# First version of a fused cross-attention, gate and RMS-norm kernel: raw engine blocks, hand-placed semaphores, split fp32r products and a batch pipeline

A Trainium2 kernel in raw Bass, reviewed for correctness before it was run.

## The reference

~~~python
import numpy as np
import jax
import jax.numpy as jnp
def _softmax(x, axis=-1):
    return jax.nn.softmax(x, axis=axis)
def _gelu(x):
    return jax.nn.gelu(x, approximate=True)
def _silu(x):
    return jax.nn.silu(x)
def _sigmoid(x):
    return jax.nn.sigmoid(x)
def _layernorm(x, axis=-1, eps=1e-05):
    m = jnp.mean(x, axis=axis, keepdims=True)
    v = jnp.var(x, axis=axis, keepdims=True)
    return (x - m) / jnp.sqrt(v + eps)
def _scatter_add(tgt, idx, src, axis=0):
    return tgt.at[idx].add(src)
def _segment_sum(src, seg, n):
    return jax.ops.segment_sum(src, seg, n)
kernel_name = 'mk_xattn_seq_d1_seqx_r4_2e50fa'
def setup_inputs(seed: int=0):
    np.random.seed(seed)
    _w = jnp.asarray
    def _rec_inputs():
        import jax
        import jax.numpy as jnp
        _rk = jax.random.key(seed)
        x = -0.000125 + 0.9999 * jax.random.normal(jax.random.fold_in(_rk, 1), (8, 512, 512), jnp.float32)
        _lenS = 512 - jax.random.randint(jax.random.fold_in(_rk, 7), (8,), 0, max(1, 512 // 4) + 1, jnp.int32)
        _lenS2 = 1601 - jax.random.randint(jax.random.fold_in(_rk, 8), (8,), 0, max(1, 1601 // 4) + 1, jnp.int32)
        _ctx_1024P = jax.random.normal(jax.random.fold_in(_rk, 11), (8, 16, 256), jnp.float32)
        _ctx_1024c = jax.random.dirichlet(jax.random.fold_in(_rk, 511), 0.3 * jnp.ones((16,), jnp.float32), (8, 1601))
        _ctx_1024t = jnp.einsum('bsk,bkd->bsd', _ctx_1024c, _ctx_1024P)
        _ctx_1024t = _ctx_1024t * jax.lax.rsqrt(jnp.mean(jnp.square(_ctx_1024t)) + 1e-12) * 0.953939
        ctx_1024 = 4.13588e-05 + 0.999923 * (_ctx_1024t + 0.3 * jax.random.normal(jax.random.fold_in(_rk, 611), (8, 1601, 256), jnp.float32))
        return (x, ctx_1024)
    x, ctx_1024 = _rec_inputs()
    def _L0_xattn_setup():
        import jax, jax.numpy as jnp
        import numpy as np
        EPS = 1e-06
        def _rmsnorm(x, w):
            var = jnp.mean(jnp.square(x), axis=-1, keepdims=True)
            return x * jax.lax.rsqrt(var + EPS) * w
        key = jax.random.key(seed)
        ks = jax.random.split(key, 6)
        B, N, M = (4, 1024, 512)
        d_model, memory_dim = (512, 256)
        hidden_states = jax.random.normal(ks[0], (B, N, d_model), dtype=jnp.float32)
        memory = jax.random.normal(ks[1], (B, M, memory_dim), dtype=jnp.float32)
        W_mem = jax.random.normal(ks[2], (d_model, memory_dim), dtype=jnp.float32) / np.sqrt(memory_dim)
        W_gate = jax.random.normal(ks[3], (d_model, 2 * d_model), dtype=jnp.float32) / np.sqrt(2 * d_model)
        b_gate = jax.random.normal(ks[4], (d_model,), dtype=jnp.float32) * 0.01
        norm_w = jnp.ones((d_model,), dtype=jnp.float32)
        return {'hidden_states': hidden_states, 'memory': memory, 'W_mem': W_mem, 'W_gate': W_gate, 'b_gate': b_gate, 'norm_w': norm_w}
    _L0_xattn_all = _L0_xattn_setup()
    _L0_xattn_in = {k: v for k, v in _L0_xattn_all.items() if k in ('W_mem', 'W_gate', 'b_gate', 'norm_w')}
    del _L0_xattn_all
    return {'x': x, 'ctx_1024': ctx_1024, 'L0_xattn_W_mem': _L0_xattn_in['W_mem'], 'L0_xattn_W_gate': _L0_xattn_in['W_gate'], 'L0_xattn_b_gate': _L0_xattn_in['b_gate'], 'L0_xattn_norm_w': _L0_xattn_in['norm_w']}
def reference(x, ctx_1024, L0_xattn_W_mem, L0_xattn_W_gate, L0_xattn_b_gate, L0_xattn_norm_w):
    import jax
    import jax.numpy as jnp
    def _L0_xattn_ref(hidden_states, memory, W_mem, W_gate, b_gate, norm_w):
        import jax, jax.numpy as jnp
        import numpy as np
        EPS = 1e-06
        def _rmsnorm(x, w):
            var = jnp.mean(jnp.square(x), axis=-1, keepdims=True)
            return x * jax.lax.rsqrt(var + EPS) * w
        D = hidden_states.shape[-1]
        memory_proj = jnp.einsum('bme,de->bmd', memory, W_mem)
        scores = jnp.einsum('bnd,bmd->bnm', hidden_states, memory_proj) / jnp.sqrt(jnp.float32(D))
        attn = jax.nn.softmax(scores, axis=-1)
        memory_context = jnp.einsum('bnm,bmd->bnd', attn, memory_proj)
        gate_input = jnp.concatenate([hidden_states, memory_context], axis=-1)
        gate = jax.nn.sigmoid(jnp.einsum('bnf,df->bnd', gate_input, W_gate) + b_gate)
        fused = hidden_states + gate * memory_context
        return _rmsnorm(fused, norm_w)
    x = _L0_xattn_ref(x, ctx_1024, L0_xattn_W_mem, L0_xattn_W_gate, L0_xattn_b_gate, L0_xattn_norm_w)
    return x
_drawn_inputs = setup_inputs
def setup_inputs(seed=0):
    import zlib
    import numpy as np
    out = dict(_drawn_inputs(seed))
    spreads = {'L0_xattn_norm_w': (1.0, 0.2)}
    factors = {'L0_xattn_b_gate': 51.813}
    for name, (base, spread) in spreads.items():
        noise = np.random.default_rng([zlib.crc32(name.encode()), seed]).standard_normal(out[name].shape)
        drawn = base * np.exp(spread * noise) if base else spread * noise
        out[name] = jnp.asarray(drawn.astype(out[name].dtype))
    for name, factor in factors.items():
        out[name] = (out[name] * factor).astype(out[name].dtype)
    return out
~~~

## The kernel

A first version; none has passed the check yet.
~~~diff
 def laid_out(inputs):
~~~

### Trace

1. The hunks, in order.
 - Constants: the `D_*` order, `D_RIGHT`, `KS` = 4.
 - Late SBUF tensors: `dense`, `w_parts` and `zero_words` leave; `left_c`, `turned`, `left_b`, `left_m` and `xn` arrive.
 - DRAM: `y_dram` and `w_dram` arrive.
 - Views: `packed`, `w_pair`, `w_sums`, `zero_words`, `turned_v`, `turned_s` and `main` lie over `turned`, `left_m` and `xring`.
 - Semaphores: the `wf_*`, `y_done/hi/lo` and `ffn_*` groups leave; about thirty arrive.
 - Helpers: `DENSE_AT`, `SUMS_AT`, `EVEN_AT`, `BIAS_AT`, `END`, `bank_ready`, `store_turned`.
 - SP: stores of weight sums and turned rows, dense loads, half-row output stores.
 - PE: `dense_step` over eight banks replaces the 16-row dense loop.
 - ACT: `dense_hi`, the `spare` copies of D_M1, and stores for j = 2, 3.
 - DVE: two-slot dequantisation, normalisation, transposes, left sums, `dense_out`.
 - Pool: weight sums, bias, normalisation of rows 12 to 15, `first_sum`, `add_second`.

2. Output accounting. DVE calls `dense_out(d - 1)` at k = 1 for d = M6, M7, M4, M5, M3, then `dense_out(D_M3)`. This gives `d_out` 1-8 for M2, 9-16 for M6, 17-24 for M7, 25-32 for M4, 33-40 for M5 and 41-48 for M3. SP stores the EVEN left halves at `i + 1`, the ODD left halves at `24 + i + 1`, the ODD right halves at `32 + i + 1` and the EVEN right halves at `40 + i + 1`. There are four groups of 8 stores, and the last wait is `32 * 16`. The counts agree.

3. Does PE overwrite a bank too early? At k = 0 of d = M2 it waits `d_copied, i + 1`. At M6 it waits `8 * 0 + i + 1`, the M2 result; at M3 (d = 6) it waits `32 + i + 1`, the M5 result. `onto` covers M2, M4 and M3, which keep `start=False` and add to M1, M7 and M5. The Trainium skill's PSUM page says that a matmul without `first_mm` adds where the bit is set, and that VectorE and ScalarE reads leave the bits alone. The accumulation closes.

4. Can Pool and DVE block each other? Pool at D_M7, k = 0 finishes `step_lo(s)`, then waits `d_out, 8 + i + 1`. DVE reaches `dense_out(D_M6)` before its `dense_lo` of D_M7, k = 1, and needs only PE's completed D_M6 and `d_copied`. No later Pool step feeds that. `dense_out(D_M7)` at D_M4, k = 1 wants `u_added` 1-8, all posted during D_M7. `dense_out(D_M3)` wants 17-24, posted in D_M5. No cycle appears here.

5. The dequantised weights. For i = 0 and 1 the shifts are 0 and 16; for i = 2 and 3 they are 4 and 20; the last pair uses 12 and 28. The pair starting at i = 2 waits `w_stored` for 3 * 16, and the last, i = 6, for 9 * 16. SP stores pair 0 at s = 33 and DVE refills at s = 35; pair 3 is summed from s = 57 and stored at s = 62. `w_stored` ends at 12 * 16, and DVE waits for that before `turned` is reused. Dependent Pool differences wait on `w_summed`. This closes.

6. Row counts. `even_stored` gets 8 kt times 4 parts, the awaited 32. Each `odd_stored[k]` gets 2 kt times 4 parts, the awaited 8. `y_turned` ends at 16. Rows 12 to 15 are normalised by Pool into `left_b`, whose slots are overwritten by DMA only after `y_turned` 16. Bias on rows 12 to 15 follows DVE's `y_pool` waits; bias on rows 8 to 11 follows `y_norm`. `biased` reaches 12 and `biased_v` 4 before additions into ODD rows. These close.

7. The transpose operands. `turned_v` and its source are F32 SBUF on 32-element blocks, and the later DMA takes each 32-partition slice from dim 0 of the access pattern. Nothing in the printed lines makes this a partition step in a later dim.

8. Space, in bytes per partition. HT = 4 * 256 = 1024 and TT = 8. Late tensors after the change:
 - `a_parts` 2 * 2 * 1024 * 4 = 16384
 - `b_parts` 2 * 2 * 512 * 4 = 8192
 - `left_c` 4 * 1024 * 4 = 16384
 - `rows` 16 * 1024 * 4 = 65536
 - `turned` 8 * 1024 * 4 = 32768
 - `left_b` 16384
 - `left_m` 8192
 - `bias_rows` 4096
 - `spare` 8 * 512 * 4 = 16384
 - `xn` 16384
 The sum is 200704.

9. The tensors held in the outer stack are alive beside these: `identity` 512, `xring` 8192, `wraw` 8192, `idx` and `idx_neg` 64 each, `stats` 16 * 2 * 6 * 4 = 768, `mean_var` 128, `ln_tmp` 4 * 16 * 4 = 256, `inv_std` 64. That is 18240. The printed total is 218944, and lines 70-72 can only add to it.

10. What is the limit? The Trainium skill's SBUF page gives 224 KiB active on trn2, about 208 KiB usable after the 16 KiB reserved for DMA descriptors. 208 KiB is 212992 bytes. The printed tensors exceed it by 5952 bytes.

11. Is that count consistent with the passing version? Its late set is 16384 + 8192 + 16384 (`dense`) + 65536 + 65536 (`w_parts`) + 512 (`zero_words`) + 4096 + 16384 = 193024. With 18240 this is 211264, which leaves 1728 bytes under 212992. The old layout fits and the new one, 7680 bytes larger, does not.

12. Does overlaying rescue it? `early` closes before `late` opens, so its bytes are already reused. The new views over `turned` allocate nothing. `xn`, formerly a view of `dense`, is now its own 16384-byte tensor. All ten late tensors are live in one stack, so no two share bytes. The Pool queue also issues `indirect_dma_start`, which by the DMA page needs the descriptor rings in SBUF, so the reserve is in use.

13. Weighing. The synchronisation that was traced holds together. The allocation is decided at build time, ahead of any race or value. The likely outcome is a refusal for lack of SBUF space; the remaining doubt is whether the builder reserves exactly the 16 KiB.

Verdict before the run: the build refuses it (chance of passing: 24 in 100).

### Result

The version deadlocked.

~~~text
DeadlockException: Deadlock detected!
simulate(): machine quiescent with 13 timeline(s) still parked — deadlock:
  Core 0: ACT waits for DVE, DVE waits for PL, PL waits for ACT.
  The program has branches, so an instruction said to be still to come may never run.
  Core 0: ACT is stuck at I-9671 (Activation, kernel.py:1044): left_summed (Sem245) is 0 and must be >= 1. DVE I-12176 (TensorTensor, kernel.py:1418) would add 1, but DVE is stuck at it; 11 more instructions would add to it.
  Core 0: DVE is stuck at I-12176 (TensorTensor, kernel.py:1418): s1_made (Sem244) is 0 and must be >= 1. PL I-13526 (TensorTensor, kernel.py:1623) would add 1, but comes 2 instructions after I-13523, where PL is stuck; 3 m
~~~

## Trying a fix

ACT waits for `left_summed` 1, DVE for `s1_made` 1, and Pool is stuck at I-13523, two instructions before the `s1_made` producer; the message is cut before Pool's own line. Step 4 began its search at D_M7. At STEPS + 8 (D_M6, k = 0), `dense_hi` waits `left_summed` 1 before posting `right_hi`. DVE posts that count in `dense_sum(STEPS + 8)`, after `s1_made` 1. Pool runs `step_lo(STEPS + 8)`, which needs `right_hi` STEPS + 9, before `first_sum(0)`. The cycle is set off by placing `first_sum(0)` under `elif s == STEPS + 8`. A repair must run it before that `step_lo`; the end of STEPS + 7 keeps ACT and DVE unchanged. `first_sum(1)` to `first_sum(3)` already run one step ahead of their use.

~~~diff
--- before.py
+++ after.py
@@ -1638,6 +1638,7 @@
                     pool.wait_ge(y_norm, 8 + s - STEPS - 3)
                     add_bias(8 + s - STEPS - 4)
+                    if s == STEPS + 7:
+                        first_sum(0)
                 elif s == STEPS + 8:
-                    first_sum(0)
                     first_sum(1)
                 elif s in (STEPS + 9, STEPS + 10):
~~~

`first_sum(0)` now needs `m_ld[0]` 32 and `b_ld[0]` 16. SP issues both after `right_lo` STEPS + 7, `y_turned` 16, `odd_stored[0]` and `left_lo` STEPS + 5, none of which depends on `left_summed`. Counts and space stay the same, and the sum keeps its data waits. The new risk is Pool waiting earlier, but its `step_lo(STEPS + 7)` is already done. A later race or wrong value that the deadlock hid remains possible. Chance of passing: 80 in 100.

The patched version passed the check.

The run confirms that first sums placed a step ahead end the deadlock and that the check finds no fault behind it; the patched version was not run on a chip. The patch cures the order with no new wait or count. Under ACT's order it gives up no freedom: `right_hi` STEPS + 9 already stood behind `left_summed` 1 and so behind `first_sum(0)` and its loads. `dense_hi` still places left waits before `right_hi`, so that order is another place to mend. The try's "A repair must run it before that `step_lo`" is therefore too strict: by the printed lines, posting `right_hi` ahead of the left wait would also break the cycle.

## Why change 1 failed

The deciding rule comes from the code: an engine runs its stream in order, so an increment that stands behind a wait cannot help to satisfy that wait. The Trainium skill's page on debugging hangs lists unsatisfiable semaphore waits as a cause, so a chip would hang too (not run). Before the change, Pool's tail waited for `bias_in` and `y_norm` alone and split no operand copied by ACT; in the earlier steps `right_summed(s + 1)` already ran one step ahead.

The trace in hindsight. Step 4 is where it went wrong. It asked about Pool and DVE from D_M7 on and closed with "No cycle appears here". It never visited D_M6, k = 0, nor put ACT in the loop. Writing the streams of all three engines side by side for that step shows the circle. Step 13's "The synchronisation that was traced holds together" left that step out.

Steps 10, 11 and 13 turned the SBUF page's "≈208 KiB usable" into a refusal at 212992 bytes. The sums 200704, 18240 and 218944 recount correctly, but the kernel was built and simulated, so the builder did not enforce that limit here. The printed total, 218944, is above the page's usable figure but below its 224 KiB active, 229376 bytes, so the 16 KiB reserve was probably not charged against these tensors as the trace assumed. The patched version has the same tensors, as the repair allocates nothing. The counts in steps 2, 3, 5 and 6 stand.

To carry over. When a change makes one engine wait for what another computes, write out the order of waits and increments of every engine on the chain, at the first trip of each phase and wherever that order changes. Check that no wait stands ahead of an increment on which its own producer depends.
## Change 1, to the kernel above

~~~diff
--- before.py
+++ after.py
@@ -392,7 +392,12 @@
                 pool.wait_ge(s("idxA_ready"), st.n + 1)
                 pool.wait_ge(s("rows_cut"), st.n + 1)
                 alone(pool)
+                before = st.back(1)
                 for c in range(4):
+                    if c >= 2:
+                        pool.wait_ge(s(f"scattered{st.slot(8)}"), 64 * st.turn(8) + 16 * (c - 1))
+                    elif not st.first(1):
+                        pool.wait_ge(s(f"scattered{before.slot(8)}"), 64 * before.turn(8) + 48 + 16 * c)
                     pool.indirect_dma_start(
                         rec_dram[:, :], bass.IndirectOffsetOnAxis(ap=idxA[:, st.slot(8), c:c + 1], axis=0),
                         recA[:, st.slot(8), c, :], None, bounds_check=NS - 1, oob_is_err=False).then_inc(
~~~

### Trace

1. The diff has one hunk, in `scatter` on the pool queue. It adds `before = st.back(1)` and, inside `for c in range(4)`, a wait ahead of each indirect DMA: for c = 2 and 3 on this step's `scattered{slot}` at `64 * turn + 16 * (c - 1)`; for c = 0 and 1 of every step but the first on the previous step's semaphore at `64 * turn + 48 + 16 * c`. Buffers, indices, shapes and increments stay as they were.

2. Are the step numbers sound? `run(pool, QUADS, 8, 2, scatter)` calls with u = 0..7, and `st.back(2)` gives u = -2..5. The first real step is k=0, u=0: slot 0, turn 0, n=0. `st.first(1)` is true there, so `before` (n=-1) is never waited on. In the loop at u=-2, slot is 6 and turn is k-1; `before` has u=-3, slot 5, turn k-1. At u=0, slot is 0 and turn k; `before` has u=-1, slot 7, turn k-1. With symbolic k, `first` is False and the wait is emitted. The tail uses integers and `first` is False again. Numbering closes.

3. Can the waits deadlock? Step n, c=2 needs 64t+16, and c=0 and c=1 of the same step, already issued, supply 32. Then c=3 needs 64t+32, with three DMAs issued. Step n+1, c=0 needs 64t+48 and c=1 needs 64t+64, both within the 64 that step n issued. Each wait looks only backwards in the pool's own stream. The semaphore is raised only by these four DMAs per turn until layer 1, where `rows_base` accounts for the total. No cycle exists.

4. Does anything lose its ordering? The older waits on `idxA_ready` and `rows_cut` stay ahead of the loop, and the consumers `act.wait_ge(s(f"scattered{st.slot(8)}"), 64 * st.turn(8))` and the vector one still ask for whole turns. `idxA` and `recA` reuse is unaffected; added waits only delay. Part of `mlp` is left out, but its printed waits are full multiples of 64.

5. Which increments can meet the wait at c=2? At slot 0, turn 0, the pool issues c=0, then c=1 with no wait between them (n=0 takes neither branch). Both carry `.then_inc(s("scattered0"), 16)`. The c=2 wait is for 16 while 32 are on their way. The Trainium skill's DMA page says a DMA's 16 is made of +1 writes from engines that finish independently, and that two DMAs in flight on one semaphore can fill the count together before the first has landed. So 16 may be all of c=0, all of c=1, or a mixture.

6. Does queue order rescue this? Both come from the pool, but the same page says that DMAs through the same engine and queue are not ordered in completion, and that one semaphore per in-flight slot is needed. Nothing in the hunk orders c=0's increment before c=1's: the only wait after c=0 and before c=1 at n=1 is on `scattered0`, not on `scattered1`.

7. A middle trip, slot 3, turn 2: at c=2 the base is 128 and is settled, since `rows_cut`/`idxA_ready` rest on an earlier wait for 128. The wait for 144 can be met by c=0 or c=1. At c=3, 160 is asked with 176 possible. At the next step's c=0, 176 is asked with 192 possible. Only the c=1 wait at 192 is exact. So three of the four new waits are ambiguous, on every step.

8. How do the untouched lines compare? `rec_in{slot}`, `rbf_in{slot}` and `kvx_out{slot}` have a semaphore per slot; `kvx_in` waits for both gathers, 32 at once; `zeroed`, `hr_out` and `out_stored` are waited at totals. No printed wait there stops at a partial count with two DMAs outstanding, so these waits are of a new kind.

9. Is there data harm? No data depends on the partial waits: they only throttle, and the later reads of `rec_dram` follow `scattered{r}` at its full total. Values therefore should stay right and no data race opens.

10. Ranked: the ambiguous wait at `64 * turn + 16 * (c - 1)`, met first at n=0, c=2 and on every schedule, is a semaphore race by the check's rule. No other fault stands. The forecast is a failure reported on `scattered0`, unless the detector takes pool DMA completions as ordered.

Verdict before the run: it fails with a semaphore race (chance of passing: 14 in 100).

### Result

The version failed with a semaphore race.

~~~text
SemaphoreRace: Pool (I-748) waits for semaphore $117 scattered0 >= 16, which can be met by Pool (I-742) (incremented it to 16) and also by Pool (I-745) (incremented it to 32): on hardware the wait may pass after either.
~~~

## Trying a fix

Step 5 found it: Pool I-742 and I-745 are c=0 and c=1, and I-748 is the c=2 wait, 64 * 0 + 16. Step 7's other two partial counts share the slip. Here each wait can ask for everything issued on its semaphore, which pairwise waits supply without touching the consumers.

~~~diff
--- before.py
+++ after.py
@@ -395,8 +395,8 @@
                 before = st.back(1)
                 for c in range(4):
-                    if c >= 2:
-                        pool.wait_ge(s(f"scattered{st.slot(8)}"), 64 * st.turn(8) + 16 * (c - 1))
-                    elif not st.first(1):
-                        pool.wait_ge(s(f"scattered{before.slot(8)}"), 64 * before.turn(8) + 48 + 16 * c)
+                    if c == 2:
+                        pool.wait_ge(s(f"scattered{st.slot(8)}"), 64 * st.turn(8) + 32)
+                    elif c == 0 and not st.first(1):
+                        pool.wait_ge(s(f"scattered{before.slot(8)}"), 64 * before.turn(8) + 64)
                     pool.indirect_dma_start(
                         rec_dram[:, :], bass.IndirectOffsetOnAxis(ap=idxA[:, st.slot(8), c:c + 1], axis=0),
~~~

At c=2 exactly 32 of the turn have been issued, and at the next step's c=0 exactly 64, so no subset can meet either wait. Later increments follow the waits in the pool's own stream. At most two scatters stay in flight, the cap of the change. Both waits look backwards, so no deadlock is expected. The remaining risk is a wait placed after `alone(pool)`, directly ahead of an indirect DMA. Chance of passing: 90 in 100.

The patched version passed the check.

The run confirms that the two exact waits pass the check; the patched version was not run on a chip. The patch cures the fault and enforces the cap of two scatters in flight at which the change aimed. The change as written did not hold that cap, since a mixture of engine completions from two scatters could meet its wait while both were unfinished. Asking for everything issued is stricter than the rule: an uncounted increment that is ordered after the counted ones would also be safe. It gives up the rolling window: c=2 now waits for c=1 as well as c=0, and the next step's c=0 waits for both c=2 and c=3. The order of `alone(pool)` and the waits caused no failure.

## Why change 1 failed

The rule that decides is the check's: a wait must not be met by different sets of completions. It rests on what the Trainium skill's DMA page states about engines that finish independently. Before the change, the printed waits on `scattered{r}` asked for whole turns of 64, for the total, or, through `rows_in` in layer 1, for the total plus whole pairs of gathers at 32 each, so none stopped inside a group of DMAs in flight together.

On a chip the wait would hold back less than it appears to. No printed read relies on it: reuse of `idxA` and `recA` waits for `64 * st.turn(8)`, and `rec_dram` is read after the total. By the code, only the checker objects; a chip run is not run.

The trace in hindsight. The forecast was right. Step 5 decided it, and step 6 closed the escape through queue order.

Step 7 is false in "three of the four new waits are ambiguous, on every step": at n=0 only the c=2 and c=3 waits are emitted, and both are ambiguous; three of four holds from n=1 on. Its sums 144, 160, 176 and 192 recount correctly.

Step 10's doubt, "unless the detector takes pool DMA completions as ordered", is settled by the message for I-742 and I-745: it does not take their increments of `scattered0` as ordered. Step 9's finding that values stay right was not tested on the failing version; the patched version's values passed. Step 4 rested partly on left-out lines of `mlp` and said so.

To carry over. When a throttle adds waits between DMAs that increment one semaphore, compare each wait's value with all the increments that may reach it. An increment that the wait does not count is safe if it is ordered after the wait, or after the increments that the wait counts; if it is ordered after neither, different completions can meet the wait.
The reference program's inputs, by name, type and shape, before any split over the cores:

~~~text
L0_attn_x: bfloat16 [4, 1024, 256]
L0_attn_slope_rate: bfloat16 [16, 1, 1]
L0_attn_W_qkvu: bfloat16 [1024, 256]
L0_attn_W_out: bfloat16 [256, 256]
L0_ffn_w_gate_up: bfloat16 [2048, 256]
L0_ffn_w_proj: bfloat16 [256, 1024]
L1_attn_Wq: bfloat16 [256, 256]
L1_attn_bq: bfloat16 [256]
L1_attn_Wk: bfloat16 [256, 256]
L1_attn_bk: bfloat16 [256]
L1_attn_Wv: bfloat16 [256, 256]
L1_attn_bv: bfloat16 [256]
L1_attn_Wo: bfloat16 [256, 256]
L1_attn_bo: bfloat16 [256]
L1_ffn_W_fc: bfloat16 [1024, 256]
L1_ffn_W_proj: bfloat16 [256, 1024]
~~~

::::::::

▶ _YOUR TASK_
Write down again, exactly as given, only the lines above that fall from the line with "Core 0: ACT waits" to the line with "Core 0: DVE", inclusive.

▶ _RESPONSE BOX_
  Core 0: ACT waits for DVE, DVE waits for PL, PL waits for ACT.
  The program has branches, so an instruction said to be still to come may never run.
  Core 0: ACT is stuck at I-9671 (Activation, kernel.py:1044): left_summed (Sem245) is 0 and must be >= 1. DVE I-12176 (TensorTensor, kernel.py:1418) would add 1, but DVE is stuck at it; 11 more instructions would add to it.
  Core 0: DVE is stuck at I-12176 (TensorTensor, kernel.py:1418): s1_made (Sem244) is 0 and must be >= 1. PL I-13526 (TensorTensor, kernel.py:1623) would add 1, but comes 2 instructions after I-13523, where PL is stuck; 3 m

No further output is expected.